A leaked file with the subject line “operational order” signed on Oct. 3, 2011 was issued by Col. Saqr Mannoun, upon a request from the presidential palace, and was sent to Col. Jawdat Hasan, of the air force intelligence division. Col. Hasan was ordered to travel immediately to the province of Hasaka, execute Tammo and then return back immediately.

Tammo was a member of the opposition Syrian National Council (SNC) and had been released recently after spending three and a half years in prison.

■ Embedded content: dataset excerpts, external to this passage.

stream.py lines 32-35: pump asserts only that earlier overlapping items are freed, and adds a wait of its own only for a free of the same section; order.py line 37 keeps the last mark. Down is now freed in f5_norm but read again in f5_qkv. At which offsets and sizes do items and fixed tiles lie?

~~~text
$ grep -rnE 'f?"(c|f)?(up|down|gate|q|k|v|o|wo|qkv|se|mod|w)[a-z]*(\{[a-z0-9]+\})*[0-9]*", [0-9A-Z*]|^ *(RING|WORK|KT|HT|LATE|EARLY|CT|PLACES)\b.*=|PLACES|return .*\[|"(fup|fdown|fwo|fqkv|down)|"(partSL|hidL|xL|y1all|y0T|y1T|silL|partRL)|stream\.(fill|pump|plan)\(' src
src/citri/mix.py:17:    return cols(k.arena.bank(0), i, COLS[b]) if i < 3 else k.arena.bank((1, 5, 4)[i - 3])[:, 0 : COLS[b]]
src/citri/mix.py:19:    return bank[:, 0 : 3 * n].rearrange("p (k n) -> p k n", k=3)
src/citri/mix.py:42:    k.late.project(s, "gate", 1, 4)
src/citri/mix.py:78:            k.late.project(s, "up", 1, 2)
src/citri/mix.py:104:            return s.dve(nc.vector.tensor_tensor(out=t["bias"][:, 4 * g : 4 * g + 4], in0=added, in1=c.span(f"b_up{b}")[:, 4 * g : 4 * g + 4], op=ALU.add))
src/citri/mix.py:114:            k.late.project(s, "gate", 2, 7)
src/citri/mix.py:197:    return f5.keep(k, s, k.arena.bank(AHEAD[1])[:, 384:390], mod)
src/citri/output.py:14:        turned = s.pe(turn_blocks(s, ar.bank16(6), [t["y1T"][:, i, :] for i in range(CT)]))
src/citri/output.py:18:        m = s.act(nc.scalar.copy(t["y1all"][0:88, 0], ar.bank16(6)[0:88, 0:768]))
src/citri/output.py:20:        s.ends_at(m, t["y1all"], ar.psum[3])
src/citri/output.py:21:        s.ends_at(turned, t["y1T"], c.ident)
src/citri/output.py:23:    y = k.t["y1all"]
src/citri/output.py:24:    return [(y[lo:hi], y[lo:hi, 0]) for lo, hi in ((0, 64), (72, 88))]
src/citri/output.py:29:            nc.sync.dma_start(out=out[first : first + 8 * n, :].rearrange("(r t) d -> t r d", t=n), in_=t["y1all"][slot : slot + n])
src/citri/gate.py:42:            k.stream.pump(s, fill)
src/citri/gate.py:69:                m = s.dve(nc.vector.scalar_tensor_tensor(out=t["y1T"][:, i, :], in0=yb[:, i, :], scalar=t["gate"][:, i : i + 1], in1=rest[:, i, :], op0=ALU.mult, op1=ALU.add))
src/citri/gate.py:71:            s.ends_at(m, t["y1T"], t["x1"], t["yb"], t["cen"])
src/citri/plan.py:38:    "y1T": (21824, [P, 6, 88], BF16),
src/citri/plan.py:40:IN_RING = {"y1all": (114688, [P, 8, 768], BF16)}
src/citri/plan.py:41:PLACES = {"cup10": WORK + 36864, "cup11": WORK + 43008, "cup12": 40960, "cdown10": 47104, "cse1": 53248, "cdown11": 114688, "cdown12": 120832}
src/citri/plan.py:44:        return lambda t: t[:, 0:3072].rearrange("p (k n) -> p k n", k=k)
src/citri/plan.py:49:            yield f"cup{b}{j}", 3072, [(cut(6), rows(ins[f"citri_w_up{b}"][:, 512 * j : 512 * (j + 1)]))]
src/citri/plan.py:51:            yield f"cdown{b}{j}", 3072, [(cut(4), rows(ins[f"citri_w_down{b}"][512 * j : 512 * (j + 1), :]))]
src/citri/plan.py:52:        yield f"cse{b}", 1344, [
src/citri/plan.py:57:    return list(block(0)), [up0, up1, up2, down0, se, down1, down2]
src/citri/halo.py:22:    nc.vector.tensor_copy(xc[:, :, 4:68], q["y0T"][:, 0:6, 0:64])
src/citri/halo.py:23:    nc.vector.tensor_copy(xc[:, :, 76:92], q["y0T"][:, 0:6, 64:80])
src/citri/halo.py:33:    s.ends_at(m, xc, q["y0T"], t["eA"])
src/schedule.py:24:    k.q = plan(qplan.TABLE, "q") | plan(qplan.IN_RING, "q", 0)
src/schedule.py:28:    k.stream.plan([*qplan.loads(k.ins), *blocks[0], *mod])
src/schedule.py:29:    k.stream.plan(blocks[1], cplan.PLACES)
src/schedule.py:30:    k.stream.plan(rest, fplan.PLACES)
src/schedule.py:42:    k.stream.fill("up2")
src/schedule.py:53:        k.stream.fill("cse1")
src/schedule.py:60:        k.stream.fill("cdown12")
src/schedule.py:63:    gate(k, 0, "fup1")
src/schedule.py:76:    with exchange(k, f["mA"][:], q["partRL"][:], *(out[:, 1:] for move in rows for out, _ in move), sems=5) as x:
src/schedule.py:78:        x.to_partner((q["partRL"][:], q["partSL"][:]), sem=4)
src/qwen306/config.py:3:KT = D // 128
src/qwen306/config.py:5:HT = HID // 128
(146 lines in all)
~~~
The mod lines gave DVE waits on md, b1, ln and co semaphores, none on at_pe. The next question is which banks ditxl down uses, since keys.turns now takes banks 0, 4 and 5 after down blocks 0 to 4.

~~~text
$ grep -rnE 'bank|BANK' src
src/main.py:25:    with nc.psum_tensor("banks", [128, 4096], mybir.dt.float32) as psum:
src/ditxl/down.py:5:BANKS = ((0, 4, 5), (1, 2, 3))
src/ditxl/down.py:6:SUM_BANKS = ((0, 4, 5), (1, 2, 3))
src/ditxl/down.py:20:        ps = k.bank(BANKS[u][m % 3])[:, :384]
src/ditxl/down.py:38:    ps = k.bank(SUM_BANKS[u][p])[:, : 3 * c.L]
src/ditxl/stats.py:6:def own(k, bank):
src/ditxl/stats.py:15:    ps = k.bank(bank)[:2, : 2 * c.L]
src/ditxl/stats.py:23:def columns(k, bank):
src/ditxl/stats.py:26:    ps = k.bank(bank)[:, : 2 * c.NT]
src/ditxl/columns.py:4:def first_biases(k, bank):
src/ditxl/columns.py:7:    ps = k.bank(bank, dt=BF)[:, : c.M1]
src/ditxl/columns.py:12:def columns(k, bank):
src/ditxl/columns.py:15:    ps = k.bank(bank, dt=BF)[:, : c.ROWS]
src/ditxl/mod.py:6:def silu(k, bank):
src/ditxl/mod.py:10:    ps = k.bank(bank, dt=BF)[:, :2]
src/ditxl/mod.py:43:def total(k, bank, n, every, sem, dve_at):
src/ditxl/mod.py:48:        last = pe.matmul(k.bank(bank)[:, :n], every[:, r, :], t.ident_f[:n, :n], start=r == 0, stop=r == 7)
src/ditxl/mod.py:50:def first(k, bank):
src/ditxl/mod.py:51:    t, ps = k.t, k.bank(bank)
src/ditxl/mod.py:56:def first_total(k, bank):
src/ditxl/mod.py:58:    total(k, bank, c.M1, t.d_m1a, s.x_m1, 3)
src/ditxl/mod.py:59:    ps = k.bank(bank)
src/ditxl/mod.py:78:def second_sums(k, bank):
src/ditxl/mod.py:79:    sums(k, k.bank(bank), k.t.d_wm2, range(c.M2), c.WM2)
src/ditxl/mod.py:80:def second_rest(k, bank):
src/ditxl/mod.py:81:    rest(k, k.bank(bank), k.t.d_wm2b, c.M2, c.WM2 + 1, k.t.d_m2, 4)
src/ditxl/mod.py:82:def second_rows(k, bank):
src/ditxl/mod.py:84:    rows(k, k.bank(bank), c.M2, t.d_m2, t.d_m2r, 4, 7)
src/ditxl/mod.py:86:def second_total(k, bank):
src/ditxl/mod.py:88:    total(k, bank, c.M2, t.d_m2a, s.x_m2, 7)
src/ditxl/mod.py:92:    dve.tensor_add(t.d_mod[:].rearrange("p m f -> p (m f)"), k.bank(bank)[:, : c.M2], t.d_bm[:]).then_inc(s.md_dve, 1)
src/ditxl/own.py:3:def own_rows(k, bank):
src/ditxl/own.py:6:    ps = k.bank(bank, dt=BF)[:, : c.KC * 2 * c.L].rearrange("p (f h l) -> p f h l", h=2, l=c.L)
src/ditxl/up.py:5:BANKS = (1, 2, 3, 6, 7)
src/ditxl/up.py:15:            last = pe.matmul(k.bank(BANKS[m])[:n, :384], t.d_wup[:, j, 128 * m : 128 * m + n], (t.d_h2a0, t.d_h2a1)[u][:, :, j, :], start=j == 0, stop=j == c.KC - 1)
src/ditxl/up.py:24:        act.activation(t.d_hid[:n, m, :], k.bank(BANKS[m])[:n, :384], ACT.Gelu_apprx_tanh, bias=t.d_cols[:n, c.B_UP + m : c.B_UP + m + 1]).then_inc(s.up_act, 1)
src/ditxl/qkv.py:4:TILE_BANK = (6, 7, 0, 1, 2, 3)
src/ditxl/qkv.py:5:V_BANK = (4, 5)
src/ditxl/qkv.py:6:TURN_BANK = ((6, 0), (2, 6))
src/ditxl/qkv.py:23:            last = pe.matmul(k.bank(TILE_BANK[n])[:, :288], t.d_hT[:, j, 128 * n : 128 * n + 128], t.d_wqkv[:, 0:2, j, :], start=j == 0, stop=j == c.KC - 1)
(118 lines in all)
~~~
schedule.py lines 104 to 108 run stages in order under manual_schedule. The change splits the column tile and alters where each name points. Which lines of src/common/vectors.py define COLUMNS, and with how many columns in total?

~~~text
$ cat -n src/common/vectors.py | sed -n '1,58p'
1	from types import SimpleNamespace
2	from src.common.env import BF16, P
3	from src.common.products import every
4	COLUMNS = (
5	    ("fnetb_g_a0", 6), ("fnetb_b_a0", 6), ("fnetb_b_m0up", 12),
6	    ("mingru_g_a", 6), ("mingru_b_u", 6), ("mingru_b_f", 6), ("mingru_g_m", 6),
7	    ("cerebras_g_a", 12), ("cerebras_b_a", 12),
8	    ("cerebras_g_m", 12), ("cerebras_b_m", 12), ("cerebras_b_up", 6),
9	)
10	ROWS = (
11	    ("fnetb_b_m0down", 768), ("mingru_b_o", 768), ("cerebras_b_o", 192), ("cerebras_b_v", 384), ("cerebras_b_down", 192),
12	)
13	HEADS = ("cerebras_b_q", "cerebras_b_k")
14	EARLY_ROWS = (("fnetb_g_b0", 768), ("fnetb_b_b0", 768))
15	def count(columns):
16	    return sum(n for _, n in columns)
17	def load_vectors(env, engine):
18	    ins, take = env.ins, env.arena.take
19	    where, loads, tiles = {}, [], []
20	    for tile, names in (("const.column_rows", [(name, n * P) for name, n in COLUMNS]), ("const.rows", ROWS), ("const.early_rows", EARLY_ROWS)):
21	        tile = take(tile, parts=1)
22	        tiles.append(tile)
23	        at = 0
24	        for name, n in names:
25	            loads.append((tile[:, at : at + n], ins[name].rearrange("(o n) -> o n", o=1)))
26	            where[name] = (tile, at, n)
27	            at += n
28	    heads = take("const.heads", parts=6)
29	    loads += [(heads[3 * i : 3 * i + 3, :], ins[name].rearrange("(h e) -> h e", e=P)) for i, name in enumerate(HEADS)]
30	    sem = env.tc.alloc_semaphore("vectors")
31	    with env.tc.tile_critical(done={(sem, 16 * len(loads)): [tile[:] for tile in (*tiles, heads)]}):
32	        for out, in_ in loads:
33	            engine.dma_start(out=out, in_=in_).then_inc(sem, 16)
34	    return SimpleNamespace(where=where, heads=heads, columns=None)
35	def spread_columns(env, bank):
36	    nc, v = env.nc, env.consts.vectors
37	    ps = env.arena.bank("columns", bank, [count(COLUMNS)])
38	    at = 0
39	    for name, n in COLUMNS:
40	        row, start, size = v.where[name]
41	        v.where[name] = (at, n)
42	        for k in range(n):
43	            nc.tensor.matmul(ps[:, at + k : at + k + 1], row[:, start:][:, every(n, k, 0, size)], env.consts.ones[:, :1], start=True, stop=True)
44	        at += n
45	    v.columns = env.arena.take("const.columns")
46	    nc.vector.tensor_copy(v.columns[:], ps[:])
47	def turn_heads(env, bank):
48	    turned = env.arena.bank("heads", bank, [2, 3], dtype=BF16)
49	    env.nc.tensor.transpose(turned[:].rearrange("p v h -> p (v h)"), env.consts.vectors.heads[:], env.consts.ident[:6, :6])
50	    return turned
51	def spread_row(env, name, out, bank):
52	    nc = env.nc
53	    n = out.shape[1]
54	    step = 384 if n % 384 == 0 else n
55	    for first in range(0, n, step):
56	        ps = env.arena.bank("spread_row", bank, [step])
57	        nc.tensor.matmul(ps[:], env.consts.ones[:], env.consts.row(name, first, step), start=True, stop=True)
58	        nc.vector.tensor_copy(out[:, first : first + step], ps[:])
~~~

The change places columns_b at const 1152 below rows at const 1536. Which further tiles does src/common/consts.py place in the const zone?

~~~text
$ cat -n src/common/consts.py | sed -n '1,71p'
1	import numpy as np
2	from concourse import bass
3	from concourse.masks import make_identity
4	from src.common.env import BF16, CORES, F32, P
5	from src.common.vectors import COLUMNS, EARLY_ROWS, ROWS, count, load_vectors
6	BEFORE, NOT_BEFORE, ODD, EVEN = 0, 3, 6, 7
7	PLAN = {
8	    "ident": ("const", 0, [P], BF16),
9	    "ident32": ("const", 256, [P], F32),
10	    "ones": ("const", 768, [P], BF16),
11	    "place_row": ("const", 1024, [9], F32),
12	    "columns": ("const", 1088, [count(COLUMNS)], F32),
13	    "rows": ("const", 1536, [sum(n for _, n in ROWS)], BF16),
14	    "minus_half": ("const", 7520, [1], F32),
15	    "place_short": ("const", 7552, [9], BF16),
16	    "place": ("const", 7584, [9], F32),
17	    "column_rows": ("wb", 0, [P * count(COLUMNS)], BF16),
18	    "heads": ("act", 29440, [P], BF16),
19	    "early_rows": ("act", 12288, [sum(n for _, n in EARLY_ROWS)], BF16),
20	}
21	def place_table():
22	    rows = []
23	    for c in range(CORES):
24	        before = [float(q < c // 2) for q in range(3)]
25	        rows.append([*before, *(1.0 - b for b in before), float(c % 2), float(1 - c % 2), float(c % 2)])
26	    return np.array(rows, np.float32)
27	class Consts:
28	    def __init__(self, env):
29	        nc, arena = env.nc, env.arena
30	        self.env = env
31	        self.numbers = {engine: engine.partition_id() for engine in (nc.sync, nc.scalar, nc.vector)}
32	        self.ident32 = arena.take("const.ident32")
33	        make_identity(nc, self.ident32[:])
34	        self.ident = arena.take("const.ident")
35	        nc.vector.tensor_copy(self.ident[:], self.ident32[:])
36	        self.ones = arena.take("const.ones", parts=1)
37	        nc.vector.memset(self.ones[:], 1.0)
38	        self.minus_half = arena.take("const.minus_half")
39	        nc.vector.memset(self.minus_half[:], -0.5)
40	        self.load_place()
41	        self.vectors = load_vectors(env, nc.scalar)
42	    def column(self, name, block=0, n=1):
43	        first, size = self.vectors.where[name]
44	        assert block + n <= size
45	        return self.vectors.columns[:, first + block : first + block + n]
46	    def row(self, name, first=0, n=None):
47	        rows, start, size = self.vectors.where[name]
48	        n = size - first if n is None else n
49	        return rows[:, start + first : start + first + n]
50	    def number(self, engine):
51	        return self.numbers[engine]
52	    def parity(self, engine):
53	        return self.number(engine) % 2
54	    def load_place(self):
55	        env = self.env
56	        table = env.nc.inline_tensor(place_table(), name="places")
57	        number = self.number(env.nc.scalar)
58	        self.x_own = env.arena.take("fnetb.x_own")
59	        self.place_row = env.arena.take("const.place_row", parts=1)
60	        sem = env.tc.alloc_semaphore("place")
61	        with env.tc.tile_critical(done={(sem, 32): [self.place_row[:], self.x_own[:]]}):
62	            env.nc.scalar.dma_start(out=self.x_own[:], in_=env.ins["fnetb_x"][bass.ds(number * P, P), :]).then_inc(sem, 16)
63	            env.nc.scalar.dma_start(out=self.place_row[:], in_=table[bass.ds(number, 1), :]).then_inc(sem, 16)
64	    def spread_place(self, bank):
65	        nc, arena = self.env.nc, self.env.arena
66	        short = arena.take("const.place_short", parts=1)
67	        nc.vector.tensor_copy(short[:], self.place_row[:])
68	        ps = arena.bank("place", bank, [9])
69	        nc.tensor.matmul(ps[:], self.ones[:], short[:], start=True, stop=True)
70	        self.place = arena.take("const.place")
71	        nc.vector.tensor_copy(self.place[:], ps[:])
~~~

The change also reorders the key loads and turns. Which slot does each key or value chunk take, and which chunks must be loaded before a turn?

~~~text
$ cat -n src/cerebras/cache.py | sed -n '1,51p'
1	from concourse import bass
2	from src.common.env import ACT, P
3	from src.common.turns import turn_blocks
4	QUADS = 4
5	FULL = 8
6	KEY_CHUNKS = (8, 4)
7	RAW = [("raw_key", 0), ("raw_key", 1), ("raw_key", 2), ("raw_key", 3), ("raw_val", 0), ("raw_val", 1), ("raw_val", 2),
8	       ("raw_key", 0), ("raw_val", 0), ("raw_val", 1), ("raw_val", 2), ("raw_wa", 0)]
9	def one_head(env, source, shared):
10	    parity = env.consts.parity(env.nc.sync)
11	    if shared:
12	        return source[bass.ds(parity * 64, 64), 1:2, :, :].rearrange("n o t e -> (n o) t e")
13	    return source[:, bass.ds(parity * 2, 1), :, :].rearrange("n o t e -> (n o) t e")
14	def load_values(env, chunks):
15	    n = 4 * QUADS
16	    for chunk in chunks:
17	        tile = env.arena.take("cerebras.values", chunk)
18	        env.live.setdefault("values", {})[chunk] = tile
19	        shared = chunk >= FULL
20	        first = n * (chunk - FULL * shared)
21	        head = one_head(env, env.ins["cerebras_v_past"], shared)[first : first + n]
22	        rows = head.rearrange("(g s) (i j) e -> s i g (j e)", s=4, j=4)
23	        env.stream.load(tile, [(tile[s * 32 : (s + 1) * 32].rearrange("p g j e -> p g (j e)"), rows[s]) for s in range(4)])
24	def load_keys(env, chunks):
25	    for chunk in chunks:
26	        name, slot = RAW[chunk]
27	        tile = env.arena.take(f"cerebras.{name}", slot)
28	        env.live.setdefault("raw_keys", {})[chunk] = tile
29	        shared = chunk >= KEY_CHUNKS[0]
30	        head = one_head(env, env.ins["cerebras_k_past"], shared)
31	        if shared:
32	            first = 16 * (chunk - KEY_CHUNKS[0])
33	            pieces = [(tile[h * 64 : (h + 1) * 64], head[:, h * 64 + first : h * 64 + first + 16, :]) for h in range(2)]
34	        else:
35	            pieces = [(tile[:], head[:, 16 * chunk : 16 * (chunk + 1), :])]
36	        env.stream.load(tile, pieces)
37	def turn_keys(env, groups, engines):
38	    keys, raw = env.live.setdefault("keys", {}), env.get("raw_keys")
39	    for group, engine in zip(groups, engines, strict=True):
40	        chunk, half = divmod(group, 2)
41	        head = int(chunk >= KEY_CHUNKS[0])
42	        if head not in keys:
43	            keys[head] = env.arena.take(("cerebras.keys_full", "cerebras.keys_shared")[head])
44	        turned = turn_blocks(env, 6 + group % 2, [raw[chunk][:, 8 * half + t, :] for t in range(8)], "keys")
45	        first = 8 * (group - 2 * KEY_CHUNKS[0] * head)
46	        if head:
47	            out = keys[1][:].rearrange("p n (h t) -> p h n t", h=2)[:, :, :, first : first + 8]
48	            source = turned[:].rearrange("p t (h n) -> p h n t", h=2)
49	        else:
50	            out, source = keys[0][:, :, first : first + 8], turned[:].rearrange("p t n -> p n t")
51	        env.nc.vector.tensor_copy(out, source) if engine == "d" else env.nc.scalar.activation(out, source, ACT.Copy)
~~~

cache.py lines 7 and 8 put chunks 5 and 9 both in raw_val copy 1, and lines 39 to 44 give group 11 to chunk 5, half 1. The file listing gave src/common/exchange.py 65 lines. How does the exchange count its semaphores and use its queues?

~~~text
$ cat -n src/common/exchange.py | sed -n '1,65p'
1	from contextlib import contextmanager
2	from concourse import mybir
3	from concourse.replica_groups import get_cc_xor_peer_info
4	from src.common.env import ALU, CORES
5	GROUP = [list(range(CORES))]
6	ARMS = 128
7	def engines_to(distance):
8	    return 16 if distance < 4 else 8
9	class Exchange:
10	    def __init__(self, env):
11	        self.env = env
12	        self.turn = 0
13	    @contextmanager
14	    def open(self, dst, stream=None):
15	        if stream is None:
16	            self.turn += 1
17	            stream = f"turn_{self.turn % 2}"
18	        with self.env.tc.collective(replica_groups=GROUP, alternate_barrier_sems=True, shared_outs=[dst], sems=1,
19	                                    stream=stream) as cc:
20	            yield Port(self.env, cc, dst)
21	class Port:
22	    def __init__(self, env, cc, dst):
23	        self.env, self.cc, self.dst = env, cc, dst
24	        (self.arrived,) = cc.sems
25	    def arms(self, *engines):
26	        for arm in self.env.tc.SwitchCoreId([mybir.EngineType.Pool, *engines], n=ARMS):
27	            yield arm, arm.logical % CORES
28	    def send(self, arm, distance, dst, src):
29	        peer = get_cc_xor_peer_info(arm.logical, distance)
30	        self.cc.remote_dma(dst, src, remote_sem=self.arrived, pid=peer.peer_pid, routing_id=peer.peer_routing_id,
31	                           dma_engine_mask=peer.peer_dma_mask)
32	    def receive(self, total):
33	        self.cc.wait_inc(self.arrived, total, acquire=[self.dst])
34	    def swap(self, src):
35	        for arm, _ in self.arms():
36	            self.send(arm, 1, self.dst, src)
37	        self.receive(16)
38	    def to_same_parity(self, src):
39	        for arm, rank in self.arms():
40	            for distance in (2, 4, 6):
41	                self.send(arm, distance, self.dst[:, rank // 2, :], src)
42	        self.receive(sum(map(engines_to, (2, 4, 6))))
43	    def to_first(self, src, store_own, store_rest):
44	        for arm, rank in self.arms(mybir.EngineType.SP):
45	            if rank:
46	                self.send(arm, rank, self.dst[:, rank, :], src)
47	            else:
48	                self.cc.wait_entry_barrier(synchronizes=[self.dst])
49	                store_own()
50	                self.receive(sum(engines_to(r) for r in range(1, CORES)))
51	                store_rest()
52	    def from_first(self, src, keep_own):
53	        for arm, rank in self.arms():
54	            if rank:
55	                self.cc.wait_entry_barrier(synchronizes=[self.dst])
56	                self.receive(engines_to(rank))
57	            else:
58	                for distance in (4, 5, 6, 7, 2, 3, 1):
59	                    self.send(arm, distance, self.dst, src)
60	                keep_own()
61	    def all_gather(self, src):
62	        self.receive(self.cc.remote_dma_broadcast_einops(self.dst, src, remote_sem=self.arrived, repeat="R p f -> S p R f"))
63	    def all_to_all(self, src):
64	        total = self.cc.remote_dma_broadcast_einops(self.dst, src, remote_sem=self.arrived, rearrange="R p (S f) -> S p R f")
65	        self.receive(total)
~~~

A Syrian intelligence “operational order” to dispatch an agent to the province of Hasaka and kill Kurdish activists Mashaal Tammo. (Al Arabiya)

Tammo’s killing sparked indignation at home and abroad. More than 50,000 people rallied in his funeral, on which government forces opened fire, killing five people

The United States condemned Tammo’s killing as a “clear escalation of regime tactics.” France said it was “shocked” by the news of Tammo’s assassination.

Eman Eddin al-Rasheed, head of the Political Bureau in the Syrian National Rally, told Al Arabiya that there were previously two failed attempts to assassinate the Tammo and that his fellow Future Movement Party members were pressing him to leave Syria. Al-Rasheed said that he personally spoke to Tammo on Thursday, Oct. 6, 2011 and asked him to leave the country. Tammo responded that he would just attend protests on the following day, Friday, and leave, according Rasheed.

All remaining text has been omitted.